WHAT IS REQUIRED: Return all lines in the data where the string "costs" can be found.
*** Opening of EXERCISE MATERIALS ***
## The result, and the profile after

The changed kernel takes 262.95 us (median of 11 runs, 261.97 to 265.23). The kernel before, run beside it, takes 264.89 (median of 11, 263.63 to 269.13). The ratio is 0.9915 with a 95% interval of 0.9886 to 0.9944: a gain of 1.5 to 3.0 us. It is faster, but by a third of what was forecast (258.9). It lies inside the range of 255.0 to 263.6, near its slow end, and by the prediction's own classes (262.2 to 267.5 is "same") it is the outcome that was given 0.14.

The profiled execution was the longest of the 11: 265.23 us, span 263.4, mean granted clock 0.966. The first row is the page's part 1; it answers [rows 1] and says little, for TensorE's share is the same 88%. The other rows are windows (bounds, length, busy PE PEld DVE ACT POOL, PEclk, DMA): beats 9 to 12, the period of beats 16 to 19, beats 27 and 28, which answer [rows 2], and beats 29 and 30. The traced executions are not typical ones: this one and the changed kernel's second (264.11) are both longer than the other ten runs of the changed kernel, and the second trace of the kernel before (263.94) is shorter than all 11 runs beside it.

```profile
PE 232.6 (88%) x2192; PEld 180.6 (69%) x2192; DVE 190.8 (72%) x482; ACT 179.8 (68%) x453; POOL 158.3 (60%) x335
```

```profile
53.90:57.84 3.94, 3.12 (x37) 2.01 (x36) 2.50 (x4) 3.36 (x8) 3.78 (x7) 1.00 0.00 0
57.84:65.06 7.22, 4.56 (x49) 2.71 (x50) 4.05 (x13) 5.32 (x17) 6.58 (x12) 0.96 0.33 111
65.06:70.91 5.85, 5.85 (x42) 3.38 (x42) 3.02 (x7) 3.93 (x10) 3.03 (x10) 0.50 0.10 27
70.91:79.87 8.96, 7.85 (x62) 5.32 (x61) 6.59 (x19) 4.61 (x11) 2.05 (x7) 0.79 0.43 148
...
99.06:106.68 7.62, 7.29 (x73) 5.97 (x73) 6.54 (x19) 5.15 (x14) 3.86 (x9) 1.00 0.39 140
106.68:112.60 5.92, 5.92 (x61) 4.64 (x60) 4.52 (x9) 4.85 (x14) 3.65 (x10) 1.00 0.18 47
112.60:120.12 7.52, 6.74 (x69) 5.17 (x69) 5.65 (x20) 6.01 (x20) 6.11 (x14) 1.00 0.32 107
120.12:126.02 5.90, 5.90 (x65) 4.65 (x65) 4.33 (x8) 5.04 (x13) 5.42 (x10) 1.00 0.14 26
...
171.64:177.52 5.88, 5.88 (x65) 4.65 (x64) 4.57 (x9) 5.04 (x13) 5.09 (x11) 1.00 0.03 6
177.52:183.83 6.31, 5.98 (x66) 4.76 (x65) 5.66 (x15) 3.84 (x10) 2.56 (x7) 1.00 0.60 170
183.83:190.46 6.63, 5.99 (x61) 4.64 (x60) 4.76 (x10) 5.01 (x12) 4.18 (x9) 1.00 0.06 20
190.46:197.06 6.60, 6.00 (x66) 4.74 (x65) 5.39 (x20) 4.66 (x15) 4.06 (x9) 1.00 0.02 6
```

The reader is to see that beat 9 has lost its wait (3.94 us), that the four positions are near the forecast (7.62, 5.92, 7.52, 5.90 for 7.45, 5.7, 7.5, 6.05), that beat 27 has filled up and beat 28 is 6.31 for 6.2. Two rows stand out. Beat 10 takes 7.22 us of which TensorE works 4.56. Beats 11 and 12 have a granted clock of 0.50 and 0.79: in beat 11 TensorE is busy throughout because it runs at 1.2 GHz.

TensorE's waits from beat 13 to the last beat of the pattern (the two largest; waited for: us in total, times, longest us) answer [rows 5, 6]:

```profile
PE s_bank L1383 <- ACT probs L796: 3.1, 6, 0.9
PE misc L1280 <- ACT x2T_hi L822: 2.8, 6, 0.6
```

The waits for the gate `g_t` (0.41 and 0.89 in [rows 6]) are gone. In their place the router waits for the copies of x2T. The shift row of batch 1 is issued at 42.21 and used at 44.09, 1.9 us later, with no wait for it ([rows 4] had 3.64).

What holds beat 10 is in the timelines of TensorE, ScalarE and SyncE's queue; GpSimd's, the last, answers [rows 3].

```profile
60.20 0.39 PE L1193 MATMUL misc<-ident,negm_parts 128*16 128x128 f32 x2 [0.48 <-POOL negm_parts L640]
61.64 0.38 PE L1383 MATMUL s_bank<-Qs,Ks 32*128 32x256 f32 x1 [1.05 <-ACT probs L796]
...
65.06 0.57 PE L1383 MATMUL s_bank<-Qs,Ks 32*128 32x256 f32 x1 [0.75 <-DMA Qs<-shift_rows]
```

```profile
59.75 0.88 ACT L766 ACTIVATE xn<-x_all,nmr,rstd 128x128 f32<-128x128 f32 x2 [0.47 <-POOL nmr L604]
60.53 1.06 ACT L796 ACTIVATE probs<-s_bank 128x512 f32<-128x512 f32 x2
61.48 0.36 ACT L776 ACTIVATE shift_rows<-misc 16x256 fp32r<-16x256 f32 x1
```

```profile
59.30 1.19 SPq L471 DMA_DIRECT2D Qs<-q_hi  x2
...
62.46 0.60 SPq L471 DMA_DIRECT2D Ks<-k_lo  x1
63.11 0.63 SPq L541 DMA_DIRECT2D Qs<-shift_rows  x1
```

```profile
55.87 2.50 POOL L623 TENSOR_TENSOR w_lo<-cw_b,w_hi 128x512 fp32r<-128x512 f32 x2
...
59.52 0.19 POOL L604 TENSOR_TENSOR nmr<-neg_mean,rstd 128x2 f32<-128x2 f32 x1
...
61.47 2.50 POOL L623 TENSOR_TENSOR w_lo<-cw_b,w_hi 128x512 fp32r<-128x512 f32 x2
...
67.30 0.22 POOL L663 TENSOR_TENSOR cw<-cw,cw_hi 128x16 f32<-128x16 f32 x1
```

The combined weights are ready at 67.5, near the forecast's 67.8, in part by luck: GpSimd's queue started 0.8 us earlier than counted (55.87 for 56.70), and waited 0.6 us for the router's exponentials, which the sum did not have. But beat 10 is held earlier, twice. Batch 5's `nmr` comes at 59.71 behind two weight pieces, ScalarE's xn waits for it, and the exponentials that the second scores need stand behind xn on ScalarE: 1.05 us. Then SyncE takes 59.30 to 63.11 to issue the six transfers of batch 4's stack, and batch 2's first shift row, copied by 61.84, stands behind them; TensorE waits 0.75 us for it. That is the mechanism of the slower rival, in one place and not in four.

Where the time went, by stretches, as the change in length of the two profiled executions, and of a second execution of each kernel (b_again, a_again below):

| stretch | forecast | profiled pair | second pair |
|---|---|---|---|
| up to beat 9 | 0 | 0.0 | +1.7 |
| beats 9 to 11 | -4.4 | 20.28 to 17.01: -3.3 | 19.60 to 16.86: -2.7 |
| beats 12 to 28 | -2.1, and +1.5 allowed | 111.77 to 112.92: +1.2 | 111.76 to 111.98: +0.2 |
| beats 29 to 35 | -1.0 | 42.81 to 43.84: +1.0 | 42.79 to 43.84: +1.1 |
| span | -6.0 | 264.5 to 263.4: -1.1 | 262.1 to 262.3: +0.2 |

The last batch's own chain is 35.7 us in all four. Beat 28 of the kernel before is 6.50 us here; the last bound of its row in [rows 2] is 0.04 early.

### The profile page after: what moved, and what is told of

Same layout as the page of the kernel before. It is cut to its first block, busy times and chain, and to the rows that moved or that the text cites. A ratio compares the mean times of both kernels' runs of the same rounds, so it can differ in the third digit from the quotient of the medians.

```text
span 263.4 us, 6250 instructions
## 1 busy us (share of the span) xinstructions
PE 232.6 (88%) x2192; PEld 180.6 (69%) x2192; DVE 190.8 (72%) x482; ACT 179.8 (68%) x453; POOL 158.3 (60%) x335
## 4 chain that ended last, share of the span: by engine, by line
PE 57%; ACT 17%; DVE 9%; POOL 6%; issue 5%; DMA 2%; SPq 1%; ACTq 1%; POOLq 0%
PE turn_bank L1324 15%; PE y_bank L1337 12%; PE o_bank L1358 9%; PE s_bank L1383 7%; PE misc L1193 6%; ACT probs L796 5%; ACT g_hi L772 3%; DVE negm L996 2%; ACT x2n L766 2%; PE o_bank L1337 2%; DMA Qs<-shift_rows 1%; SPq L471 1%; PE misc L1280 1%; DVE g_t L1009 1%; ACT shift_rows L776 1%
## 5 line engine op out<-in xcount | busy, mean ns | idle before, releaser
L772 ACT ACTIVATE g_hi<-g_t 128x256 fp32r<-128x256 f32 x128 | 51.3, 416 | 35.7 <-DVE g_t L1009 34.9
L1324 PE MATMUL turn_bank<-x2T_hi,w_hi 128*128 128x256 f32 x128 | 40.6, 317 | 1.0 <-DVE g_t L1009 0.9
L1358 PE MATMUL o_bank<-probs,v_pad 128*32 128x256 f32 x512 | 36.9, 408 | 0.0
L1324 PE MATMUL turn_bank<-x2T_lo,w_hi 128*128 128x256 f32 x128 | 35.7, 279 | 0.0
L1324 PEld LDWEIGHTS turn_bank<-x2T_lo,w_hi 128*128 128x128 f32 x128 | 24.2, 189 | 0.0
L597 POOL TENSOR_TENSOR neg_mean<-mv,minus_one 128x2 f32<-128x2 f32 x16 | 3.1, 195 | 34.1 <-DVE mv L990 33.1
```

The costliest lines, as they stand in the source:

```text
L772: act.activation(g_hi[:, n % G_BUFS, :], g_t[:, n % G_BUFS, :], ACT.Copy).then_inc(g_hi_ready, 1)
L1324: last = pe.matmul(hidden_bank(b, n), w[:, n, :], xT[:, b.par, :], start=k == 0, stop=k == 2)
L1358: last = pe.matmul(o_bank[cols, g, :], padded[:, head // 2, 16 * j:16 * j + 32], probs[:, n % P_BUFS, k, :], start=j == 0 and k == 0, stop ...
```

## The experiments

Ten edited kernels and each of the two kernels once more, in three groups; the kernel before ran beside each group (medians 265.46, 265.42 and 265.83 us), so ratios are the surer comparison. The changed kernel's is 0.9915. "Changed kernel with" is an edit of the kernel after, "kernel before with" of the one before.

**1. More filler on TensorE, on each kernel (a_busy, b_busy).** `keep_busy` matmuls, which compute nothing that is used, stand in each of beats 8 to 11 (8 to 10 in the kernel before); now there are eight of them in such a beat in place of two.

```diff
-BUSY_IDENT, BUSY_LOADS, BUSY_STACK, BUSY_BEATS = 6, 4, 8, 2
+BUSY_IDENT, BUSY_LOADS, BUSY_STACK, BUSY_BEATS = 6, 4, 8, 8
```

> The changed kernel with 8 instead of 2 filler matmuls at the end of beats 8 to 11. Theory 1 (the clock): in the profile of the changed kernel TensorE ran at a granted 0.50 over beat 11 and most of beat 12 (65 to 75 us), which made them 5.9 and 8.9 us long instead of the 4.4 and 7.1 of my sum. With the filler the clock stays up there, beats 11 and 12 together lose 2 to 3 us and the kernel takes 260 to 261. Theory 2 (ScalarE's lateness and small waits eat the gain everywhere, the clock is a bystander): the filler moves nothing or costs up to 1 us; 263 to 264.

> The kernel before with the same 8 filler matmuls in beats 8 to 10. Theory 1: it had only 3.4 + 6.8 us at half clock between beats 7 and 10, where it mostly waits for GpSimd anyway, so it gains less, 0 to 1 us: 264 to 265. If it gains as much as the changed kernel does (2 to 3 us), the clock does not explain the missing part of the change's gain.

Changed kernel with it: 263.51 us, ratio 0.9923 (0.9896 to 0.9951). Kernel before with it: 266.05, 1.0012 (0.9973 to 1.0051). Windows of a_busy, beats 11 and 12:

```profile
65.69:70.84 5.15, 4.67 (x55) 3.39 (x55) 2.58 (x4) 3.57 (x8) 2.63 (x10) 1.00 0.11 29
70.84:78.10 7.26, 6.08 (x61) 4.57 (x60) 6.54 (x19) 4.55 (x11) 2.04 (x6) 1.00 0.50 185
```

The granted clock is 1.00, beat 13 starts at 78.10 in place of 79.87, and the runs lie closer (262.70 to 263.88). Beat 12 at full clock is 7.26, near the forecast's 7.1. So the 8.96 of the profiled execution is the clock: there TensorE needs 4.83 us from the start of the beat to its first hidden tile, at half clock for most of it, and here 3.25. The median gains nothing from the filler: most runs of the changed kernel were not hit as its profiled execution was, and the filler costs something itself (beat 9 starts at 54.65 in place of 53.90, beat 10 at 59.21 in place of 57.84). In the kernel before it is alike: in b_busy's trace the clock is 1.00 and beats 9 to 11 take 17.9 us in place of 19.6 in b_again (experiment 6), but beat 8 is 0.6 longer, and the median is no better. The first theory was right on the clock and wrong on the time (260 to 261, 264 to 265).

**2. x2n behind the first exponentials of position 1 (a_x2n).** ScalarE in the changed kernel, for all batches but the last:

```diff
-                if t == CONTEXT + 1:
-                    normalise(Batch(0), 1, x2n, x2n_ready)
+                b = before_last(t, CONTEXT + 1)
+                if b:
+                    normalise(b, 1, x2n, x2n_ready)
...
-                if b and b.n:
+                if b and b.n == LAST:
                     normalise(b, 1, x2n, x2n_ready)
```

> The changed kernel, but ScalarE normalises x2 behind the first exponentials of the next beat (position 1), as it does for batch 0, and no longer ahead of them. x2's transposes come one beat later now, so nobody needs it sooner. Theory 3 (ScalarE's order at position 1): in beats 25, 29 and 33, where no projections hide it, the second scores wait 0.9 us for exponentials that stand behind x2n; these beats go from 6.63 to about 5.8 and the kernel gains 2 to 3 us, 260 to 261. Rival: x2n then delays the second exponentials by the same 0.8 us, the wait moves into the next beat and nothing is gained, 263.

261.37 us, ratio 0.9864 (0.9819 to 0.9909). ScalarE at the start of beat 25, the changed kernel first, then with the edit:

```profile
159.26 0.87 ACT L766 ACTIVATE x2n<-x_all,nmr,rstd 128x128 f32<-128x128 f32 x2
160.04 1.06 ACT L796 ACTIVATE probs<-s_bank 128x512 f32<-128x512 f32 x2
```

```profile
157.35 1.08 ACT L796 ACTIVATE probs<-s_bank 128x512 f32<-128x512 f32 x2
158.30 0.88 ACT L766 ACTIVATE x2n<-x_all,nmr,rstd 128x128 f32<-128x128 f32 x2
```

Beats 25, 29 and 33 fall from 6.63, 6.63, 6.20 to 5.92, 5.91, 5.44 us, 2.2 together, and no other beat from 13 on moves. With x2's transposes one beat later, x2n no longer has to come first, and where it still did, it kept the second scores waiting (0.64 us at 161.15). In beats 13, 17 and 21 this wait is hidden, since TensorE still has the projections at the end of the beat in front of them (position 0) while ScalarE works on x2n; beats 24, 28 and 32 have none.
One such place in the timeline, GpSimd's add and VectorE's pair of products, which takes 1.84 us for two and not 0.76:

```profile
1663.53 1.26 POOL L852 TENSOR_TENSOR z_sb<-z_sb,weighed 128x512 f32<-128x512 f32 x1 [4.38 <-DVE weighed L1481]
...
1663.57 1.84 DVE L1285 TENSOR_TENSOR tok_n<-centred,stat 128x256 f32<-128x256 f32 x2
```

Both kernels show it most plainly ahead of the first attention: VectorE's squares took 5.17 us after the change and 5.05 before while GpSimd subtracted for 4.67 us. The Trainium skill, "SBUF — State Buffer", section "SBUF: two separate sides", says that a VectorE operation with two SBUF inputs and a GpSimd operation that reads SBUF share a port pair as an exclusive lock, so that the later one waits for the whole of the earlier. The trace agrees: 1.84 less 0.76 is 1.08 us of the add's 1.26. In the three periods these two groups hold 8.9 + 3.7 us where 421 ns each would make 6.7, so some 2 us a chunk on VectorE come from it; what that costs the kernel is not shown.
*** Close of EXERCISE MATERIALS ***
EXERCISE OUTPUT:
> The changed kernel with 8 instead of 2 filler matmuls at the end of beats 8 to 11. Theory 1 (the clock): in the profile of the changed kernel TensorE ran at a granted 0.50 over beat 11 and most of beat 12 (65 to 75 us), which made them 5.9 and 8.9 us long instead of the 4.4 and 7.1 of my sum. With the filler the clock stays up there, beats 11 and 12 together lose 2 to 3 us and the kernel takes 260 to 261. Theory 2 (ScalarE's lateness and small waits eat the gain everywhere, the clock is a bystander): the filler moves nothing or costs up to 1 us; 263 to 264.
The granted clock is 1.00, beat 13 starts at 78.10 in place of 79.87, and the runs lie closer (262.70 to 263.88). Beat 12 at full clock is 7.26, near the forecast's 7.1. So the 8.96 of the profiled execution is the clock: there TensorE needs 4.83 us from the start of the beat to its first hidden tile, at half clock for most of it, and here 3.25. The median gains nothing from the filler: most runs of the changed kernel were not hit as its profiled execution was, and the filler costs something itself (beat 9 starts at 54.65 in place of 53.90, beat 10 at 59.21 in place of 57.84). In the kernel before it is alike: in b_busy's trace the clock is 1.00 and beats 9 to 11 take 17.9 us in place of 19.6 in b_again (experiment 6), but beat 8 is 0.6 longer, and the median is no better. The first theory was right on the clock and wrong on the time (260 to 261, 264 to 265).
Both kernels show it most plainly ahead of the first attention: VectorE's squares took 5.17 us after the change and 5.05 before while GpSimd subtracted for 4.67 us. The Trainium skill, "SBUF — State Buffer", section "SBUF: two separate sides", says that a VectorE operation with two SBUF inputs and a GpSimd operation that reads SBUF share a port pair as an exclusive lock, so that the later one waits for the whole of the earlier. The trace agrees: 1.84 less 0.76 is 1.08 us of the add's 1.26. In the three periods these two groups hold 8.9 + 3.7 us where 421 ns each would make 6.7, so some 2 us a chunk on VectorE come from it; what that costs the kernel is not shown.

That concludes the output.